(Excerpts from a dataset)
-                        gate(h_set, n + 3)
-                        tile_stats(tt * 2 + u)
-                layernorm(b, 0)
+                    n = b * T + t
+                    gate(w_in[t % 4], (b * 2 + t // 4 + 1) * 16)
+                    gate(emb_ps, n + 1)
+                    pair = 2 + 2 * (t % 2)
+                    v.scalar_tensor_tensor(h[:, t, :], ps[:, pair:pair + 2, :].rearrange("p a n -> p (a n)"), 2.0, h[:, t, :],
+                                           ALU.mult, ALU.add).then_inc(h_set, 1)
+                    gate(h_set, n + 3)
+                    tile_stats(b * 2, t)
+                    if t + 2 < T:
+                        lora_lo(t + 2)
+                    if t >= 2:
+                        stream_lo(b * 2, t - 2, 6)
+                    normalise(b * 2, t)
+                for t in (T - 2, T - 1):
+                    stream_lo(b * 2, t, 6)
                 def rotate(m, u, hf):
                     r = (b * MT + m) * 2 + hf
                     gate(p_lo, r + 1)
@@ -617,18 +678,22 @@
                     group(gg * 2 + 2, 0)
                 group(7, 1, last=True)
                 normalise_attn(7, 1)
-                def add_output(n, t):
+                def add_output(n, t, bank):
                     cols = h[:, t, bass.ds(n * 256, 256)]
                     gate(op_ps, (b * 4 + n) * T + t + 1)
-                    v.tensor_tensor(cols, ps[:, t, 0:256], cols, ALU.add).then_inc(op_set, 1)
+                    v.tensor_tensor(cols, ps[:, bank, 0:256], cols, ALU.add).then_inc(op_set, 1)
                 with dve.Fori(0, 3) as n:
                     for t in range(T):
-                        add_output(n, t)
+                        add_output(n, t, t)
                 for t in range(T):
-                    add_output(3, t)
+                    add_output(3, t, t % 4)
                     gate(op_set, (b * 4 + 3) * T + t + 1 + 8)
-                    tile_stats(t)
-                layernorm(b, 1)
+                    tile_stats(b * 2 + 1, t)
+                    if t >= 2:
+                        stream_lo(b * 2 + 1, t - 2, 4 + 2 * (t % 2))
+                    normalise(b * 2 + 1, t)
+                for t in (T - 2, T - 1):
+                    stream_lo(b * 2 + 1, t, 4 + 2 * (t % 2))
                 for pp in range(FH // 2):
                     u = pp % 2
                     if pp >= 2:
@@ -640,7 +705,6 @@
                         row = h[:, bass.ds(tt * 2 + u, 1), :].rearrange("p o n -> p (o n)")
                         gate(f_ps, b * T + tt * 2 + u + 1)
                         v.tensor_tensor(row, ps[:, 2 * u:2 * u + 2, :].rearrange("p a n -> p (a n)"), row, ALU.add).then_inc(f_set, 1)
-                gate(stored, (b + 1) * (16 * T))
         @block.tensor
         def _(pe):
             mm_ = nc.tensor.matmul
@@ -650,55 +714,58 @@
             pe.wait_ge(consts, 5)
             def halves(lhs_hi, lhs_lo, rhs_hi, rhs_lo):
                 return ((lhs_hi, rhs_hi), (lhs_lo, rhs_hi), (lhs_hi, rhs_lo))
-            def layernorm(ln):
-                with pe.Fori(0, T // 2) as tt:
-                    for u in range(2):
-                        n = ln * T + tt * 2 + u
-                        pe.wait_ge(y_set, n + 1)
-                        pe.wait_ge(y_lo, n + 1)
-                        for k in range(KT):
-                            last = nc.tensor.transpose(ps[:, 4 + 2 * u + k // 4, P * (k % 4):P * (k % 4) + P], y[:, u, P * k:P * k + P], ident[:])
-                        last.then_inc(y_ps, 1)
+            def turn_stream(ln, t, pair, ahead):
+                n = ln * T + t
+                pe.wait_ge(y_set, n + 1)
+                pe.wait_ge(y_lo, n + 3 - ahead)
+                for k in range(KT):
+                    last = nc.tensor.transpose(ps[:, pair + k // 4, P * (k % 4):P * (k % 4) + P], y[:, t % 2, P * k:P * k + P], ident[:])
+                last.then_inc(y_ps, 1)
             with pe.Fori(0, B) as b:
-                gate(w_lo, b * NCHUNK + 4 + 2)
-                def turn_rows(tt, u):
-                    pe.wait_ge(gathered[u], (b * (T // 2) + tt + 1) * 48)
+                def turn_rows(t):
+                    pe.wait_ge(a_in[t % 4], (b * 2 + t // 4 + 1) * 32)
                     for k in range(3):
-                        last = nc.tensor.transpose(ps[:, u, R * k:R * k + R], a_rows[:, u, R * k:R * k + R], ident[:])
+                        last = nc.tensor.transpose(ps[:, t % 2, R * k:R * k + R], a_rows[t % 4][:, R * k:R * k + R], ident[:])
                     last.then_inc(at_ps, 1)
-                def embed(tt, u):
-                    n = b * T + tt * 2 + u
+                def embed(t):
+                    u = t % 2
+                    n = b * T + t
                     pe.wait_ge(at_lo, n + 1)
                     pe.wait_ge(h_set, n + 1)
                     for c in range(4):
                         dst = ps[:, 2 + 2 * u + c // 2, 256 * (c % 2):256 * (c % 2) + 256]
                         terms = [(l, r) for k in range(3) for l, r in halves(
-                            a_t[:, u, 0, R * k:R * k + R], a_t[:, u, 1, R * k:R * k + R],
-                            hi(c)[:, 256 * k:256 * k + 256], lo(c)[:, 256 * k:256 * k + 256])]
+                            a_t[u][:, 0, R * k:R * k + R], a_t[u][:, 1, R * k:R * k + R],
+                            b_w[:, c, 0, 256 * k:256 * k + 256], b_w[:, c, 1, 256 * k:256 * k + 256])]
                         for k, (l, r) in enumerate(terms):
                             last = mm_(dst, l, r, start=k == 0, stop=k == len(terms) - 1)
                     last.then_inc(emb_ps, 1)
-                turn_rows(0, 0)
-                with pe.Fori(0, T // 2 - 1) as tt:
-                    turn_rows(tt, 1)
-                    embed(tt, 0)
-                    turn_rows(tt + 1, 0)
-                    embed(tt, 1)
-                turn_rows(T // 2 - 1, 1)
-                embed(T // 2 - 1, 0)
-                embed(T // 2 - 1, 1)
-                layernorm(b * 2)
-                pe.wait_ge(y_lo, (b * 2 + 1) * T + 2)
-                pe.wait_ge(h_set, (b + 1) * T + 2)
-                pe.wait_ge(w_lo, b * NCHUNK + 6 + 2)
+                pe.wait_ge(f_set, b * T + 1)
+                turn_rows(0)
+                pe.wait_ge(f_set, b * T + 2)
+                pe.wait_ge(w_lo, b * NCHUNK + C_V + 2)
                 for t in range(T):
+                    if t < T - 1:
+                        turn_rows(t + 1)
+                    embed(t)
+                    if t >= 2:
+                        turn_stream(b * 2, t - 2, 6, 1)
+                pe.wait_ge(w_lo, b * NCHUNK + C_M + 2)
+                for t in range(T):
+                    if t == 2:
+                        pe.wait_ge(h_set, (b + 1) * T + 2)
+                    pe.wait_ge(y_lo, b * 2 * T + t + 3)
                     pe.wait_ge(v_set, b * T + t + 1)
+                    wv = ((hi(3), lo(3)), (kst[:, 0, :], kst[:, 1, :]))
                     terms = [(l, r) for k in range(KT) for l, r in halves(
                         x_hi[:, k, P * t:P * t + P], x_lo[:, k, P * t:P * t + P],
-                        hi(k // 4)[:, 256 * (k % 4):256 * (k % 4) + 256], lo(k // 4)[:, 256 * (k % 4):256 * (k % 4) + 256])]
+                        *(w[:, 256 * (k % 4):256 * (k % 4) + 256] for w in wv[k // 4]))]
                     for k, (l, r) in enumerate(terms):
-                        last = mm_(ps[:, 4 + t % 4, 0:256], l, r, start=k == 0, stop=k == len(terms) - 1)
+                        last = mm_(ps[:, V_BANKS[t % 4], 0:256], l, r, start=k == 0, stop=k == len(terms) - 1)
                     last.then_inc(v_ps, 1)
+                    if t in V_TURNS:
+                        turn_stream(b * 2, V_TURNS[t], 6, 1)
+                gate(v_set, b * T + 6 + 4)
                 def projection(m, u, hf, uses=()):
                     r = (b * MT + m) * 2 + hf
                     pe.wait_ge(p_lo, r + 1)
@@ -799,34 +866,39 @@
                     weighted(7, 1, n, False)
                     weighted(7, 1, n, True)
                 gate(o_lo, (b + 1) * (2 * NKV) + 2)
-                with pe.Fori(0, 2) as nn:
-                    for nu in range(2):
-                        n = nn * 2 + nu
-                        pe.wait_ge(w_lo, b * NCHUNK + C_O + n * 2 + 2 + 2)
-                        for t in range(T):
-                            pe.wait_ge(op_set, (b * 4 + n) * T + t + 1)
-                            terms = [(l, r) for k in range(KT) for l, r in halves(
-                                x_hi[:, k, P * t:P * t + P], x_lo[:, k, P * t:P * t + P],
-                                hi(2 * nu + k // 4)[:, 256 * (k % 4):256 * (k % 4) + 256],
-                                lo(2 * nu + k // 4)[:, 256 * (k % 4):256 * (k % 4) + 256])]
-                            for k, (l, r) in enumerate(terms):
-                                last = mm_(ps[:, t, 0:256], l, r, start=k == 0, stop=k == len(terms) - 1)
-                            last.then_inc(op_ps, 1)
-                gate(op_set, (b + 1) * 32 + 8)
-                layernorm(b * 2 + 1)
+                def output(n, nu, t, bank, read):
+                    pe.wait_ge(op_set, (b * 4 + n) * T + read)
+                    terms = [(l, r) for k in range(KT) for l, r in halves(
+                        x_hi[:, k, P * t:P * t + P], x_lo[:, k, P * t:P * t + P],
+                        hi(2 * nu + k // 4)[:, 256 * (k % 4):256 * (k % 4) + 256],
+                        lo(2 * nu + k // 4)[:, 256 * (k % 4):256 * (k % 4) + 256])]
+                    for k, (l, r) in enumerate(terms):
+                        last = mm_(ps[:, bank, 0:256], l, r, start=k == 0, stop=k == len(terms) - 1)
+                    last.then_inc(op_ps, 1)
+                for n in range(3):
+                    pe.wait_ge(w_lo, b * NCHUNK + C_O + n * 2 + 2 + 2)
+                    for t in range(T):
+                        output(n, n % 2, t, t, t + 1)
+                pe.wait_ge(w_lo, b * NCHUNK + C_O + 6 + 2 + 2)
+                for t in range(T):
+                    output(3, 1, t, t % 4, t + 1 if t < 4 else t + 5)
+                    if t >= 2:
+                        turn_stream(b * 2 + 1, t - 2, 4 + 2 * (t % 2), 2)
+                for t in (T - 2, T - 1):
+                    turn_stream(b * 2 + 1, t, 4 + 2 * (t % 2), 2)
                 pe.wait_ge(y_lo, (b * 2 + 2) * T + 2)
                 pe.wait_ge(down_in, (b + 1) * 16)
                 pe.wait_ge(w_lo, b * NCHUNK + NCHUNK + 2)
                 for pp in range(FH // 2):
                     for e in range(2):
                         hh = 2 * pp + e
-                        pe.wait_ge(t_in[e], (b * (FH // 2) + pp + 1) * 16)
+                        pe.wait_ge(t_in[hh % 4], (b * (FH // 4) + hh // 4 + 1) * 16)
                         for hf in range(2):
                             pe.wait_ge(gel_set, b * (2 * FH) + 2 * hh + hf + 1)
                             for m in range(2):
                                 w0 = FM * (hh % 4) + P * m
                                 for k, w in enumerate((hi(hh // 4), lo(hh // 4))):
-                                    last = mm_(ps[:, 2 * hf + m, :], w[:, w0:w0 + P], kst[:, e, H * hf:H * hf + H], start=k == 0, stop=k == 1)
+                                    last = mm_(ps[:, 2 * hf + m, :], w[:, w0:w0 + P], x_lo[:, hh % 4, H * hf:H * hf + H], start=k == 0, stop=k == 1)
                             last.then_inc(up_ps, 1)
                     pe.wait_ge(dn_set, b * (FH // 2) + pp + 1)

__Work order__. Your task is to retype the entries verbatim, starting with the line that holds "bank, 0:256], l, r, start=k" and stopping after the line that holds "2, t, t, t + 1)".

__Task result__.
+                        last = mm_(ps[:, bank, 0:256], l, r, start=k == 0, stop=k == len(terms) - 1)
+                    last.then_inc(op_ps, 1)
+                for n in range(3):
+                    pe.wait_ge(w_lo, b * NCHUNK + C_O + n * 2 + 2 + 2)
+                    for t in range(T):
+                        output(n, n % 2, t, t, t + 1)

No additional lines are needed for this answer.